Оказалось, что марш и в самом деле способен пробудить кота. Мессмер тут же признался, что его первоначальное заявление о том, что кот спит не стоит выеденного яйца. Кот не спит. Он мёртв. И - как только звучит этот марш, он встаёт и ходит, и сердце его бьётся, и выглядит он так, будто не умирал совсем. Вы знаете как я отношусь к разного рода магам, волхвователям и прочим прохиндеям рода человеческого. Но (во-первых!) я полностью и целиком доверяю Мессмеру, и уж он-то не стал бы выдавать желаемое за действительное. Тем более (и это - во-вторых!) никто из нас в глубине души не желал этого. Я не хочу писать музыку, оживляющую котов. Совсем нет! Увольте! Я желаю писать музыку для людей (живых!!!), а не… Бог знает что происходит когда звучит этот марш, на Его усмотрение я оставляю все последствия своего деяния. Клянусь, я не ведал что творил!

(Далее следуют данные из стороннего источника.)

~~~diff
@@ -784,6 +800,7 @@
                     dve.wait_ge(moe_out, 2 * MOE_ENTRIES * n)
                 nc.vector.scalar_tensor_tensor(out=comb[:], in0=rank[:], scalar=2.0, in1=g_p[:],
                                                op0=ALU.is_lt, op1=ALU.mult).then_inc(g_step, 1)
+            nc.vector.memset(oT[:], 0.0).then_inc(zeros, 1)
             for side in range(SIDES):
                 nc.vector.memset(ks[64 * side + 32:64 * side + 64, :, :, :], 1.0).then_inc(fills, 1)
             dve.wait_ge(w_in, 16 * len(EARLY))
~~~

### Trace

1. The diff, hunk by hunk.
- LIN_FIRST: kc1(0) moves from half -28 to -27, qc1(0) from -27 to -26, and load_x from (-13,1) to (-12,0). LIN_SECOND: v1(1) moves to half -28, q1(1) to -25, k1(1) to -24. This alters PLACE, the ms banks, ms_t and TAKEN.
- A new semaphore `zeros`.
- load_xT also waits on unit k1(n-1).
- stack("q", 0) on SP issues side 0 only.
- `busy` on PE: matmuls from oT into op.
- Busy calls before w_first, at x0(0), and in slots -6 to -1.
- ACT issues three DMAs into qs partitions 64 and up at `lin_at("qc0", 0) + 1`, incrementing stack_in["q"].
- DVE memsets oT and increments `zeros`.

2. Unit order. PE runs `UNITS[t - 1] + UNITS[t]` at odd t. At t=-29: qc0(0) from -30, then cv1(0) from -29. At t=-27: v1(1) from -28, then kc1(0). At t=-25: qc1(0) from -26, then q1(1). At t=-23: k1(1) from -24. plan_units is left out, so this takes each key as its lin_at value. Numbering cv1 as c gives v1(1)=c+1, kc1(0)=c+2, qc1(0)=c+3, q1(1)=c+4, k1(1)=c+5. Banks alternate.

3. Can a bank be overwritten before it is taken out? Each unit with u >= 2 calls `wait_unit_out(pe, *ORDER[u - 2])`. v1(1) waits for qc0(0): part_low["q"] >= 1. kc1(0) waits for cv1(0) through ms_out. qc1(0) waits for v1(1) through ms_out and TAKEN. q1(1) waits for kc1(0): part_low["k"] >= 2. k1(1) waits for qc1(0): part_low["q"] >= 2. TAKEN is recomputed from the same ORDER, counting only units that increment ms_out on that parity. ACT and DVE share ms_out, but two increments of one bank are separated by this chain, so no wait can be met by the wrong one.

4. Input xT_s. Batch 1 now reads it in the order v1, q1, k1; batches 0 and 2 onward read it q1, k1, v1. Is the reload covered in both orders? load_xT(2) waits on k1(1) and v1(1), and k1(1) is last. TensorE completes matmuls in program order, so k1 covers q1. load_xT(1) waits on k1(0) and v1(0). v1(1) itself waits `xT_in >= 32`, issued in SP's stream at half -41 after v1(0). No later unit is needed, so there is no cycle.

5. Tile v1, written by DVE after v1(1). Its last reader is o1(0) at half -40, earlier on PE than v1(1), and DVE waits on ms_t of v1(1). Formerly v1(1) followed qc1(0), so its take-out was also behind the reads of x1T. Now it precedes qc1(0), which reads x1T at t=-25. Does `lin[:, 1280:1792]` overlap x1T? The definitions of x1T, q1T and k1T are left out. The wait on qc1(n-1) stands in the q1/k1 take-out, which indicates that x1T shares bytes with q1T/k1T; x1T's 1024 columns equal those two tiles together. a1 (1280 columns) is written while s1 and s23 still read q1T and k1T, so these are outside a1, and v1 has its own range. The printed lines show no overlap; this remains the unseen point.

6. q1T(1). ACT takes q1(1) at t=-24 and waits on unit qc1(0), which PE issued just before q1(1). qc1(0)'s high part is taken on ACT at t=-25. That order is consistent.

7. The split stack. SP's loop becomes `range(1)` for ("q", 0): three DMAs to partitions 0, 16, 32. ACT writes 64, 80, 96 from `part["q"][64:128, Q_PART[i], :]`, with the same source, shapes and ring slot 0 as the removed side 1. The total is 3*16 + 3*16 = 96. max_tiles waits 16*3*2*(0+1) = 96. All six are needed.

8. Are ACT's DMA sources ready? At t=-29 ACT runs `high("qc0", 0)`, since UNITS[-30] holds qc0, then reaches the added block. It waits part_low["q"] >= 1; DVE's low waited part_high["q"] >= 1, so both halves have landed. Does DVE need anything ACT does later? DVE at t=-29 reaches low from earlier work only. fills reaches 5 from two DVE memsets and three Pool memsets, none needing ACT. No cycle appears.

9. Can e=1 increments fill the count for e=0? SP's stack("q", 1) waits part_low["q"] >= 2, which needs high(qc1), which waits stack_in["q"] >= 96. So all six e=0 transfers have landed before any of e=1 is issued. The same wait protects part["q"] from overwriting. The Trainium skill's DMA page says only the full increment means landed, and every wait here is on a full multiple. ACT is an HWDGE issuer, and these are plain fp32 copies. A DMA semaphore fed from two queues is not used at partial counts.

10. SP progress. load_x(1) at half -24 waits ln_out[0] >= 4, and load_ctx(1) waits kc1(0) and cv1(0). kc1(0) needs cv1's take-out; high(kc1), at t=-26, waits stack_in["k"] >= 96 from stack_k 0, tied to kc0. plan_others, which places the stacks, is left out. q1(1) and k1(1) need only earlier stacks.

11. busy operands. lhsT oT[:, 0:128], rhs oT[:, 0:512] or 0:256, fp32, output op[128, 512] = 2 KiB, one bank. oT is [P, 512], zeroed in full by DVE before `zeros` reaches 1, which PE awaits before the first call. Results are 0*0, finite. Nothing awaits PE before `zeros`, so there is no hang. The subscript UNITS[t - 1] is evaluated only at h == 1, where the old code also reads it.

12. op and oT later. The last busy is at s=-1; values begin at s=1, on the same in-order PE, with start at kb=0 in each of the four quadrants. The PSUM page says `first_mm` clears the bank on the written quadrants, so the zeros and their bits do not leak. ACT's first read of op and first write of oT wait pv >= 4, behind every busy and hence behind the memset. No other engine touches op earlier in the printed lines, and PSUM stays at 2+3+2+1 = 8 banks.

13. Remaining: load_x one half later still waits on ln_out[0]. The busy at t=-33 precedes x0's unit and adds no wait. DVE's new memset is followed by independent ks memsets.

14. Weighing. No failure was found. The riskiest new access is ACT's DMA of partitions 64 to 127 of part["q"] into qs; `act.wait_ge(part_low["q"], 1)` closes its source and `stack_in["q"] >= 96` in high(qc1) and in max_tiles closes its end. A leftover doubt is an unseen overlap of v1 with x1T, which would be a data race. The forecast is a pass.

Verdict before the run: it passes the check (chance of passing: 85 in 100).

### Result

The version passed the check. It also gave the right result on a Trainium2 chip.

Когда всё выяснилось (самым жутким образом, поверьте мне!), мы решили, что этой музыке не бывать. Я уничтожил единственный экземпляр, какой у меня был (хоть, разумеется, и запомнил всё наизусть), мы пожали друг другу руки и поклялись никому не говорить о случившемся. Мессмер заявил, что это происшествие переменило полностью его представление о природе жизни и смерти, что было мне чрезвычайно лестно услышать, несмотря на то, что я чувствовал сильный озноб и головокружение.

Как только он ушёл, я поднялся к себе, и не выходил из комнаты, пока не написал всю пьесу целиком. Теперь я знаю, что марш был только первой частью, всего же частей этой пьесы - пять, и написана она для небольшого оркестра. Вот она, передо мной - целиком. И я уже знаю, что её придётся испортить, коль скоро мне захотелось сохранить хоть что-то. Если оставить все пять частей, то - как нам уже известно, при исполнении первой из них из мёртвых восстанет кот Кауниц, и это будет началом непрерывной череды воскрешений, а что будет дальше, я совершенно не могу себе представить. Скажу только, что меня пугает сама мысль о том какие тайны звука внезапно открылись человеку и как можно было бы использовать это знание.

С другой стороны, если изъять только эту, первую часть, представляющую собой ничто иное как ключ ко всем остальным, вся пьеса приобретает совершенно иной смысл. Она превращается в ноктюрн, местами - потешный и немного тяжеловесный, местами - ажурный и лёгкий, и весь целиком будто сотканый из света. При том, смею надеяться, весьма искусно написанный.

Уверен, что Вы поймёте меня, и не станете сетовать на то, что ваш сын отказался от возможности, превышающей все мыслимые силы и потенции музыканта. Я думаю, что этот отказ сам по себе - явление силы, но - силы человека, который хочет прожить свою жизнь и умереть по-человечески, и, если так будет угодно Создателю, однажды воскреснуть. Я уже писал Вам однажды, что образ смерти для меня не только не заключает ничего пугающего, но, напротив, даёт немало успокоения и утешения! И я благодарю Бога за то, что он мне даровал счастье (Вы меня понимаете) понять смерть как источник нашего подлинного блаженства.

1000 раз целую Вам руки и остаюсь Ваш преданный сын

В.А.Моцарт

P.S.: Боюсь, мне придётся сжечь это письмо (как и все предыдущие) - иного способа отправить его Вам я не знаю, да и не стану хранить его у себя. Если Констанца узнает, что я пишу Вам спустя полтора месяца после Вашей кончины, она огорчится. А я не хотел бы её огорчать, Вы же знаете как я люблю мою чудесную жёнушку.